Since the management of the troubled bank promised an update of its strategy with the publication of its third part at the end of July after its change of boss, the rumors have become even stronger. Various speculations are circulating, in particular about the future of the investment bank and a significant reduction in staff.
The rumor machine is churning
As recently as Thursday morning, the Financial Times (FT) reported that Credit Suisse was considering splitting its merchant banking arm into three separate entities, a move to sell profitable businesses precisely to avoid a capital raise.
The split would be on a model comprising three entities: the group’s advisory operations, which could later be separated, a bad bank managing risky assets for sale, and the division’s remaining business, the British daily said, citing those familiar with it Sources with The Reason.
By the time of former CEO Tidjane Thiam, the second-largest Swiss bank had already set up a defeasance department, the Strategic Resolution Unit (SRU), which consolidated the company’s unprofitable activities under one roof, or to transfer it for other reasons.
The Sunday newspaper had already spoken of a major dismantling of the Credit Suisse investment bank at the beginning of September.

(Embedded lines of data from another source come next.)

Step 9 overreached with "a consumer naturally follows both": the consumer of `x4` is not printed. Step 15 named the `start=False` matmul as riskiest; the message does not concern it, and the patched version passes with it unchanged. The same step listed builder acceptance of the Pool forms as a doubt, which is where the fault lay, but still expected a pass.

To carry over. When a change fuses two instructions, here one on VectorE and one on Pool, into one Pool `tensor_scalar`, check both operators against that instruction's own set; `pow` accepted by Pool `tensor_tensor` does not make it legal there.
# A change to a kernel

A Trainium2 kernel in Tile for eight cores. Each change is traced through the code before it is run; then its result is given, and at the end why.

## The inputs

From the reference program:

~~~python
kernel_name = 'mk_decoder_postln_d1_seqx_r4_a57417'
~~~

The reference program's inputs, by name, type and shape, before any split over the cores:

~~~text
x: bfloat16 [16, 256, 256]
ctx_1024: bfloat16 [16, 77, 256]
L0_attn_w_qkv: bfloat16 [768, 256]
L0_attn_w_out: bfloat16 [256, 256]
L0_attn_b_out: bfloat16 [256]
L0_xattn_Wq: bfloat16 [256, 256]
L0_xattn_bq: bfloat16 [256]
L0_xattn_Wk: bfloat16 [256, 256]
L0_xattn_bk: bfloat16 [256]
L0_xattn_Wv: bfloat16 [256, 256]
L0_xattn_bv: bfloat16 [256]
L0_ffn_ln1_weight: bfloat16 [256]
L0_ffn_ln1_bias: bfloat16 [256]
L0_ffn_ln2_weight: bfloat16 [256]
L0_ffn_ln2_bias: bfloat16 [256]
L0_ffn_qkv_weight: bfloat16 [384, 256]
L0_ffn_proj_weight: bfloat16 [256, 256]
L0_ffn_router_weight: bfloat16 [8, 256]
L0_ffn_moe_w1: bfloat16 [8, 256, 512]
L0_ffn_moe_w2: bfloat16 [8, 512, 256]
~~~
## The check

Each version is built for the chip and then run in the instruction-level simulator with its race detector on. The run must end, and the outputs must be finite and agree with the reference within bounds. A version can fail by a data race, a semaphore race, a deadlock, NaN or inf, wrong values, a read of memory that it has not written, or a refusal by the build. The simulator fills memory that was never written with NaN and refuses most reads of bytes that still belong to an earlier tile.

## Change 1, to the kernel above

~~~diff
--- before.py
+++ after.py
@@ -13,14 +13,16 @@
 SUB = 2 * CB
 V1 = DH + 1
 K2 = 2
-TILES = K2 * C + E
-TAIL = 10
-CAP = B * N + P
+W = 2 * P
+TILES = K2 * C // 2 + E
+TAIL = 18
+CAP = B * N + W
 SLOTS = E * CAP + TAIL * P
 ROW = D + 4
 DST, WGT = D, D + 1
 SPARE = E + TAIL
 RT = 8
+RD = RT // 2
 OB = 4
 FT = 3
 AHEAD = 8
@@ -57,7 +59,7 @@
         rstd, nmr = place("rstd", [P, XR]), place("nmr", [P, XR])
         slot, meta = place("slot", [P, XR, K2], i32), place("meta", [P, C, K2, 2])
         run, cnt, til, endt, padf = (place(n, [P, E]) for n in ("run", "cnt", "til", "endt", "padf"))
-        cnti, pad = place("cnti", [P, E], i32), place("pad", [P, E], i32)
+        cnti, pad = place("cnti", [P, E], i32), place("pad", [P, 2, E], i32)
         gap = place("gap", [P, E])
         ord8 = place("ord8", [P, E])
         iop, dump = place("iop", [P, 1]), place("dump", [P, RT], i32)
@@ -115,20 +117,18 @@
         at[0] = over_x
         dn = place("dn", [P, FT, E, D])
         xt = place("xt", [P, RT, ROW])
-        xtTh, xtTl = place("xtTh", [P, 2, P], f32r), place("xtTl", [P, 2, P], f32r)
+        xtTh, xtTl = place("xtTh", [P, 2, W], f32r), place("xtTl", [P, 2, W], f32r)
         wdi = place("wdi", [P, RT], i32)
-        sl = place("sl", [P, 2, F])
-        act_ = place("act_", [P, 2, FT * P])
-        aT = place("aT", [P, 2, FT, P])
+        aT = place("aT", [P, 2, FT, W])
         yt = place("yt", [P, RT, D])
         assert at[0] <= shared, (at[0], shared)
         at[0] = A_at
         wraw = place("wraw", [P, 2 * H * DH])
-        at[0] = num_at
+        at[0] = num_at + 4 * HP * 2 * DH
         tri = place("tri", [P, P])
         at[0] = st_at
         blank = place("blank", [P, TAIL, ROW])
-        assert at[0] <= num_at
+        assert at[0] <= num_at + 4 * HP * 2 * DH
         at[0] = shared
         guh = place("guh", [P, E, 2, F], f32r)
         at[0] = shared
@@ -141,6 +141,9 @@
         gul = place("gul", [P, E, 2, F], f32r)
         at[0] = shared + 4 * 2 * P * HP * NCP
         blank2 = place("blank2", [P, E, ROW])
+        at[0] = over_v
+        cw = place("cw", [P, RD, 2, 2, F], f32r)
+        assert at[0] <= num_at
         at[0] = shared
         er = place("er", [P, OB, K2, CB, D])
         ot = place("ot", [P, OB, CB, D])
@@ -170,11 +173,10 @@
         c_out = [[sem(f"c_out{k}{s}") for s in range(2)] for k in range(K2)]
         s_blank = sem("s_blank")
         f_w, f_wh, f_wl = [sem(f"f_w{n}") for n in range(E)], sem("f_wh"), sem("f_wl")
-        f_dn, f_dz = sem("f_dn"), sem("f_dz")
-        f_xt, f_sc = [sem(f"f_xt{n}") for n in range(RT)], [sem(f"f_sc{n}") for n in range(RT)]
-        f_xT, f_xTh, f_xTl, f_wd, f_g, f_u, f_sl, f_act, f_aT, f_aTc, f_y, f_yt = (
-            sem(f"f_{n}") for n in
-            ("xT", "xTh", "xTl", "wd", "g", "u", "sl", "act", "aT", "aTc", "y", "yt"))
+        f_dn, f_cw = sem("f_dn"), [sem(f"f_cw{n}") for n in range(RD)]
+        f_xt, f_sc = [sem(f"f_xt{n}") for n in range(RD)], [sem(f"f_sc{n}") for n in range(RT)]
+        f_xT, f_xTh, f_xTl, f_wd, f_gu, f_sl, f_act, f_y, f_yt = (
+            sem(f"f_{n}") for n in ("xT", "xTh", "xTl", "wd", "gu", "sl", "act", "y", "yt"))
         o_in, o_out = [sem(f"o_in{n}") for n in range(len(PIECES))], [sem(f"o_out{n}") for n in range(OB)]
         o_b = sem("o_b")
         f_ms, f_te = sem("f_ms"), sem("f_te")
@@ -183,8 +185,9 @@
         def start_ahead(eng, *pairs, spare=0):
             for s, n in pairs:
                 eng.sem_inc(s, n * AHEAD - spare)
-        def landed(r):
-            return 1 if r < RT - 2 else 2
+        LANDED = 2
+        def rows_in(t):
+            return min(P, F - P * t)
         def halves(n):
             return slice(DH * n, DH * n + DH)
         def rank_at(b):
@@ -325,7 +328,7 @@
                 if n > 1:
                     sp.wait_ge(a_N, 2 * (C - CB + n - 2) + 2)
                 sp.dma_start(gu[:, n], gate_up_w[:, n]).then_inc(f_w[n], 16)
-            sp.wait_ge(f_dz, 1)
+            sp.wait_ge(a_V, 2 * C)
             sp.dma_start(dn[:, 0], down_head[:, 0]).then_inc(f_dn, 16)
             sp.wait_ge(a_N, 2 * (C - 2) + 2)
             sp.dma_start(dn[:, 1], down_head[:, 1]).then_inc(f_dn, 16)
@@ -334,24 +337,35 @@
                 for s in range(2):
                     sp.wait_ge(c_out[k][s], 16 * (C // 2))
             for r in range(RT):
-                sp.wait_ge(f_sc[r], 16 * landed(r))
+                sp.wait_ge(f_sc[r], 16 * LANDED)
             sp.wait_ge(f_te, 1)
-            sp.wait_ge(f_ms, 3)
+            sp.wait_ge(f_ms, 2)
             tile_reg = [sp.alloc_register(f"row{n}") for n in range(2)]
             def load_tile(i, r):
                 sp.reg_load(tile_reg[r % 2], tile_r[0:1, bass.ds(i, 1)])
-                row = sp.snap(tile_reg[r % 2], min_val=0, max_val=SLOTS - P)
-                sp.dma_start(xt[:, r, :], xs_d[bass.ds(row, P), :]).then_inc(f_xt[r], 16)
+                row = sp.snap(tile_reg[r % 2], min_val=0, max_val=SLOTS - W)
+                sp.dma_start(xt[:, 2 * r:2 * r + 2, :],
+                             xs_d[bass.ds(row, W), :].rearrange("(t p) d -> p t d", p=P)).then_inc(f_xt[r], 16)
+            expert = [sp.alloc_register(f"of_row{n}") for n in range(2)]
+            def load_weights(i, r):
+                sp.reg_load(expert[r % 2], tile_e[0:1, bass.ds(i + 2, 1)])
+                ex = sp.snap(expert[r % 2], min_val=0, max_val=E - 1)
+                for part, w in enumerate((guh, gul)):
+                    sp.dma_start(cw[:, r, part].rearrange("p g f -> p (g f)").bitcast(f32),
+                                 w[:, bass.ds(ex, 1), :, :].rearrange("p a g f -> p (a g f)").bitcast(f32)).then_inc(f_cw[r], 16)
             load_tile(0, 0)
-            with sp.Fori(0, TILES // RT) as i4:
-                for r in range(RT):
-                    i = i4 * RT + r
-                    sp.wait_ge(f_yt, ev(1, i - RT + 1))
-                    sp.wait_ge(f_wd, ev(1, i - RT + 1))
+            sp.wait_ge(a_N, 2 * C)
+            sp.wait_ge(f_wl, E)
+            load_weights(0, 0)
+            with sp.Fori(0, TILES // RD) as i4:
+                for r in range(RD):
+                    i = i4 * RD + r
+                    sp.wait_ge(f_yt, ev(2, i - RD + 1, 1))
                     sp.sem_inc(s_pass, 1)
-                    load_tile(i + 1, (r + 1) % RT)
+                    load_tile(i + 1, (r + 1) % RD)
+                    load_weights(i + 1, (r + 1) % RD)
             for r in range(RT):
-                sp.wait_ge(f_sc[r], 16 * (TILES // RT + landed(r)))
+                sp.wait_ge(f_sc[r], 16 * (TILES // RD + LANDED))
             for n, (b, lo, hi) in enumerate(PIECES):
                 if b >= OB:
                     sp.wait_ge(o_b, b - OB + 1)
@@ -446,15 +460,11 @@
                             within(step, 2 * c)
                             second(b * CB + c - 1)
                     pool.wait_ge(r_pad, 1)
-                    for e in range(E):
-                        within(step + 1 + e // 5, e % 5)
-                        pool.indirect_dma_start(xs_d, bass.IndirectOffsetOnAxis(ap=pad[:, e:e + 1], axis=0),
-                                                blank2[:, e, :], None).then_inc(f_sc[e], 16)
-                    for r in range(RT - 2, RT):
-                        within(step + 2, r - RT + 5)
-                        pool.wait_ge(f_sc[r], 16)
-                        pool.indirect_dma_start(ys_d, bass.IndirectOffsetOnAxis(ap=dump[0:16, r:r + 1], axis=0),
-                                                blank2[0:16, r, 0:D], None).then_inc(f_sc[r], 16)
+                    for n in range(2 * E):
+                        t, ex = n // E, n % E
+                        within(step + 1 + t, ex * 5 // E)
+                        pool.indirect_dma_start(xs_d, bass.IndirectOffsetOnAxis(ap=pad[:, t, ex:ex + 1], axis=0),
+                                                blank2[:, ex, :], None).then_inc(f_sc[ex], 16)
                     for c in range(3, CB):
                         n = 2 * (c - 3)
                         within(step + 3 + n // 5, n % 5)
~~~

According to a preliminary scenario, which is to be discussed in the Zurich company’s board of directors, around 5,000 jobs could be cut as part of this restructuring.
Last week, Bloomberg reported that the two-veiled bank was considering reintroducing its US investment banking business under the name First Boston, taking the name of the company it acquired in the mid-1990s. “Credit Suisse First Boston” was discontinued in 2006.